Just because regexes are declarative, doesn't mean the matching process can't be described in imperative terms, especially initially.

Later on, introduce tools like https://regex101.com/ or https://www.debuggex.com/ and always draw "Rail road digrams" that show what a given regex matches in terms of easily verbalized diagrams.

(4) Disadvantages, subtleties, and other approaches

The learning process isn't a sales pitch, there are plenty of things that suck in regexes. They are non-standard and ad-hocly designed, the runtime engine that runs them can be inefficient (unlikely if the host programming laguage is popular and > 20-years-old, but a thing to keep in mind nontheless: regexes are a whole other language, requiring a seperate interpreter or a compiler other than the one for the surrounding code), and the equivalent imperative code might not be so bad in comparison for simple cases and much more debuggable.

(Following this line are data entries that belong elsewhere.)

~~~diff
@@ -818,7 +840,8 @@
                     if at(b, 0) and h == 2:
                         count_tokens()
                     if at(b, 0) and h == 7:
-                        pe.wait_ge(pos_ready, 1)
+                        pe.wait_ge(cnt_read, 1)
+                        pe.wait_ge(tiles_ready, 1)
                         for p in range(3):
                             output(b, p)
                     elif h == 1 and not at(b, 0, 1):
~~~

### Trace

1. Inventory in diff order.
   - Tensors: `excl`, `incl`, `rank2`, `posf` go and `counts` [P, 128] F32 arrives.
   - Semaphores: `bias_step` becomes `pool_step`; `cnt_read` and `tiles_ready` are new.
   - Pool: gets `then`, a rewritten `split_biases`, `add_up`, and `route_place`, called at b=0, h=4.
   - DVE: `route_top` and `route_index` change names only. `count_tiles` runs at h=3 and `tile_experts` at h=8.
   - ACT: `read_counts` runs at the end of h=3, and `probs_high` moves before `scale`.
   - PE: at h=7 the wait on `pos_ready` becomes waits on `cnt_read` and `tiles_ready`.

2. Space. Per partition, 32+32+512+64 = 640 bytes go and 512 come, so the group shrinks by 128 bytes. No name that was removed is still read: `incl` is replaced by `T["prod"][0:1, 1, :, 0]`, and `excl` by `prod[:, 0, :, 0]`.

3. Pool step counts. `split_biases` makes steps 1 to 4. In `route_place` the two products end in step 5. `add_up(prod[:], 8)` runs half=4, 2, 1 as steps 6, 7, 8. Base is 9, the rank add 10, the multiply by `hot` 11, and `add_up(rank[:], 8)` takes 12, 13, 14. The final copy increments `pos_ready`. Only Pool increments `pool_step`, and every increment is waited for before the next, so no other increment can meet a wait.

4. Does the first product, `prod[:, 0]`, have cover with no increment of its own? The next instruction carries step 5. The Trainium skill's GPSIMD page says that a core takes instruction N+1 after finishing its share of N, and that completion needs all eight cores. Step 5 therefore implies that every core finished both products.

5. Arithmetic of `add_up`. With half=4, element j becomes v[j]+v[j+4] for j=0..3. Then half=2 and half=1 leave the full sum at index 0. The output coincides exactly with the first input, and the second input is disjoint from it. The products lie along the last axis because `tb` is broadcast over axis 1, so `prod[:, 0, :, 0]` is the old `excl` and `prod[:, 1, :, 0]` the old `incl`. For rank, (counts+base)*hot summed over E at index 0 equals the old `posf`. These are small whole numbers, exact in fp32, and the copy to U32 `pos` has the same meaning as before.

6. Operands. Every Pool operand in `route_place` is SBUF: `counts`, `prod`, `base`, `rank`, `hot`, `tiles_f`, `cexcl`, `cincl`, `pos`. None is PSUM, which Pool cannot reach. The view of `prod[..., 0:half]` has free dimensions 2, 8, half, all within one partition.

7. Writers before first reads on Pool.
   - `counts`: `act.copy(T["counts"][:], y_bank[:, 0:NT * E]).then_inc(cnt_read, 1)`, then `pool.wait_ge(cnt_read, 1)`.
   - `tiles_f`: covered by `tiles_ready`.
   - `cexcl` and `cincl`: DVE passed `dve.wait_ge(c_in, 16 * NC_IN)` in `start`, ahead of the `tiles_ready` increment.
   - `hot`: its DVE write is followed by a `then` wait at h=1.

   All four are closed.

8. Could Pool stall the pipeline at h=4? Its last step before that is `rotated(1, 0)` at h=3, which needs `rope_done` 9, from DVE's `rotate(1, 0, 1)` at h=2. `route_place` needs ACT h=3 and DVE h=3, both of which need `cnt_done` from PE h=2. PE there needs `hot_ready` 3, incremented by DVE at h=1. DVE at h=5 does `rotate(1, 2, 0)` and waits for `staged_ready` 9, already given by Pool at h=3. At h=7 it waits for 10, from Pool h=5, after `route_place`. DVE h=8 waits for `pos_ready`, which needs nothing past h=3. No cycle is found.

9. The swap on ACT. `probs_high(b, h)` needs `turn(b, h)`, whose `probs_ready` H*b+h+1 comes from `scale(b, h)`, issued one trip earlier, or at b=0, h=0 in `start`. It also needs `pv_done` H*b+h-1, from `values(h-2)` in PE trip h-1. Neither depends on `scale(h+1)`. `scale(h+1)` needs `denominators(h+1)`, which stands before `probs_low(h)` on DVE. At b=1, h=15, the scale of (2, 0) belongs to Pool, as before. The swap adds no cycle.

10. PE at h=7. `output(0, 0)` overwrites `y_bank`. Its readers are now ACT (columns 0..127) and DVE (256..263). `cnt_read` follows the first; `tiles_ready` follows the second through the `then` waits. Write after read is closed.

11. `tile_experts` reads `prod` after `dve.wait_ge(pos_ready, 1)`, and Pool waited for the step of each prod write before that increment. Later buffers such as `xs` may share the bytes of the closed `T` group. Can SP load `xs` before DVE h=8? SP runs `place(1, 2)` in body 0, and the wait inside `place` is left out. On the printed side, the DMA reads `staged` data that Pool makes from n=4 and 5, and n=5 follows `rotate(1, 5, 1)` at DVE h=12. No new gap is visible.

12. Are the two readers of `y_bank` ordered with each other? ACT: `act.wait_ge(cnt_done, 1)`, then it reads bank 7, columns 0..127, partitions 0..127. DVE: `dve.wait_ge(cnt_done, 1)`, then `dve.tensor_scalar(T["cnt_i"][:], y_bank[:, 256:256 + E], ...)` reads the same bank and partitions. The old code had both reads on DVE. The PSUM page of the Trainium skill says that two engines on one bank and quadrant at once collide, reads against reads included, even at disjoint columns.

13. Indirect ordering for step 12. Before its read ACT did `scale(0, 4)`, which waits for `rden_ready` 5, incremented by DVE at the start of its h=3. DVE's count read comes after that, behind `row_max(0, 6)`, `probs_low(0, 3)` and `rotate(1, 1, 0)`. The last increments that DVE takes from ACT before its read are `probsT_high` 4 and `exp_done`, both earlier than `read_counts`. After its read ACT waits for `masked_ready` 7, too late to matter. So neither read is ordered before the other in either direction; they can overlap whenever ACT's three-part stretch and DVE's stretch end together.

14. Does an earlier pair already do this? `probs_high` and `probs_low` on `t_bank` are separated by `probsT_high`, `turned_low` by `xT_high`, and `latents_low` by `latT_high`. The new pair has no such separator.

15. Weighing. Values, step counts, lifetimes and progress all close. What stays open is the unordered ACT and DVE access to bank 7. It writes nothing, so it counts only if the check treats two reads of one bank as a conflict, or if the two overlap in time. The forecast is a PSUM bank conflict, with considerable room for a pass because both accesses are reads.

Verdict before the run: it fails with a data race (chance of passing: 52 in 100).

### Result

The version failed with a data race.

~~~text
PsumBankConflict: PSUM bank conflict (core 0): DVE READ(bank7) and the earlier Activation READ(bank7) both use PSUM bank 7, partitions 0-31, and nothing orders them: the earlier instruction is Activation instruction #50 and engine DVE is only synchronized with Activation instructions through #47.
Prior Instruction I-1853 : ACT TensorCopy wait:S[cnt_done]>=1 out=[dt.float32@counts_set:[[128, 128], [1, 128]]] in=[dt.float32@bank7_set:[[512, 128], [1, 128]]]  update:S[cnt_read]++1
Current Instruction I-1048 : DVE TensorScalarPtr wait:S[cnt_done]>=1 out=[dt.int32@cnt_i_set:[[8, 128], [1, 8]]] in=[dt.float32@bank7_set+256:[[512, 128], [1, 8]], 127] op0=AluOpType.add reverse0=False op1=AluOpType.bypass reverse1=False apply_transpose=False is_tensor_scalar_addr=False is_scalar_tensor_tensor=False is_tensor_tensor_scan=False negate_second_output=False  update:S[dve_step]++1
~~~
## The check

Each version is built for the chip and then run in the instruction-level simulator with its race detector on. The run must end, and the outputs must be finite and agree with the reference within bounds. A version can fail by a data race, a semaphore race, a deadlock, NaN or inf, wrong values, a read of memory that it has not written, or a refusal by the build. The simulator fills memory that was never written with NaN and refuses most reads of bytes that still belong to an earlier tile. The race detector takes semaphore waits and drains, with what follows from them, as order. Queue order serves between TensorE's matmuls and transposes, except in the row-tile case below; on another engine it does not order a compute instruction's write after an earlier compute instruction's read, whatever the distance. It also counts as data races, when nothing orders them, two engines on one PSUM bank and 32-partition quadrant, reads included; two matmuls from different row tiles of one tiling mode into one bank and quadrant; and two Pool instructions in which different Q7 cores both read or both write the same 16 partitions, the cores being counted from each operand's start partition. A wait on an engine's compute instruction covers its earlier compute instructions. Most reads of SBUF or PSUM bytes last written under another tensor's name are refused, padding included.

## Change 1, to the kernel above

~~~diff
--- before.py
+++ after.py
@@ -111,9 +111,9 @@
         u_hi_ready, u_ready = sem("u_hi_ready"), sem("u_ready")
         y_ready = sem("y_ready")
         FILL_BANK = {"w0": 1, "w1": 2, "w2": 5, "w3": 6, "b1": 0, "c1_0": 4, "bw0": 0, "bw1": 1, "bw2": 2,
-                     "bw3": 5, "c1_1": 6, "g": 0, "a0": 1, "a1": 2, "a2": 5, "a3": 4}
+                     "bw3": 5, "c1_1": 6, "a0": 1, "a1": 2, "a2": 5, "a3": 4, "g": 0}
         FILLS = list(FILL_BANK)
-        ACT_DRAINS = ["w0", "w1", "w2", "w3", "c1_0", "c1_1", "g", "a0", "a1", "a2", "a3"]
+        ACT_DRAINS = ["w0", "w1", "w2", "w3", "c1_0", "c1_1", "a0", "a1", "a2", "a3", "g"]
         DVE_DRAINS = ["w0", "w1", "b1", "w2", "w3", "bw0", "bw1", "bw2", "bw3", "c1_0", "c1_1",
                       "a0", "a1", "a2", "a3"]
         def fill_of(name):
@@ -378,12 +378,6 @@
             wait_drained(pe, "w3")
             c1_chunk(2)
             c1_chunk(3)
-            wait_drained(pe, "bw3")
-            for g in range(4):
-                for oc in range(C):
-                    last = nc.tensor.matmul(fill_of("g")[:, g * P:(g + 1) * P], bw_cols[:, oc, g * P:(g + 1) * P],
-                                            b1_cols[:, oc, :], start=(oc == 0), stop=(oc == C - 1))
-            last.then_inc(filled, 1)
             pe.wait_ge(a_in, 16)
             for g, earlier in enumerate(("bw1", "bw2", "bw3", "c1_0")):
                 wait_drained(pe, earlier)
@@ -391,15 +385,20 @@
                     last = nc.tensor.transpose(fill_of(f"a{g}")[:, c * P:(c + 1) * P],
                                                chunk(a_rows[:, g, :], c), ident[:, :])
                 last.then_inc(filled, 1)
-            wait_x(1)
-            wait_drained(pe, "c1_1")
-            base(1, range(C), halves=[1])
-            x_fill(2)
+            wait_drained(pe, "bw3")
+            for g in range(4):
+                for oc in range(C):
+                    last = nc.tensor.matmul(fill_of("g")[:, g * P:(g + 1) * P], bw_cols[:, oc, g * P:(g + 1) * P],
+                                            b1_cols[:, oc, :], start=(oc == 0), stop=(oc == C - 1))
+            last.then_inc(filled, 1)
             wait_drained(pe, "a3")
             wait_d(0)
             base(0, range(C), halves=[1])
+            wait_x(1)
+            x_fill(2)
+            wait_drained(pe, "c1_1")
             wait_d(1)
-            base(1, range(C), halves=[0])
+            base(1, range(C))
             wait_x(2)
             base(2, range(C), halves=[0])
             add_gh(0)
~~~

The name "regex" is derived from a misnomer, the orignal "regular expressions" are a mathmetaical formalism to encode finite-state machines, it orignally contained only alternation, sequencing and kleene star (the '|' and the '*' operators, plus putting letters next to each other. That's it, that was the orignal regex capabilities), when programming languages and cmd utilities started to implement them in the 70s and 80s, each started to experiment with features that break this model. For example, "capture groups", the ability of the regex to copy parts of the matched string into variables, trivially break the model : if you can capture arbitarily-long strings, then you can't be a finite state machine.

This increases power but decreases efficiency guarantees (Perl's regex are dangerously close to turing-completenss [https://www.perlmonks.org/?node_id=809842]!, the language is hiding a whole other language inside a single feature) , it also complicate the notation with symbols for the new capabilities that it wasn't designed for, with the result being the mess that regexes' syntax is now. It also means you can never "learn" regex, you can only learn (to whatever accuracy you care) Perl's regex, or Java's regex, or Python's regex. There is a vague set of commonalities, but don't rely on remembering which is a common and which is different when there are so many features implemented in so many ways.

Don't let the learner come away thinking that "declarative" is synonymous with regexes. For example there is the parser combinator style, which can encode the above example as something like:

the_specific_string("meta"). followed_by(ANY_LETTER). repeated(ZERO_OR_MORE_TIMES). build_pattern(). recognize("meta-circular")

the key idea at play here is a sort of "builder pattern". There is an abstract "parser" object that has a single recognize(str) method, and you can build your pattern by composing together the many customizable childrens that implement this abstract interface. The composition happens by "combinator methods", which takes two or more parsers and build a parser that performs a mixture of their functionalities indicated by the name (e.g. followed_by() takes several parsers and sequences them next to each other, repeated() takes a list of parsers and iterates the last one any number of times, including skipping it entirely). The things being built to represent parsers are generally (in functional languages at least) closures, but there is no reason why this pattern can't be built on top of regexes, each step simply generates the equivalent meta-character, and build_pattern returns the final pattern string.

There are tons of those "Parser approaches", formalisms, tools, patterns and libraries to express strings and string-recognition and parsing declaritevly. Regexes are merely the most famous and widespread, which is a sad state of affairs IMO.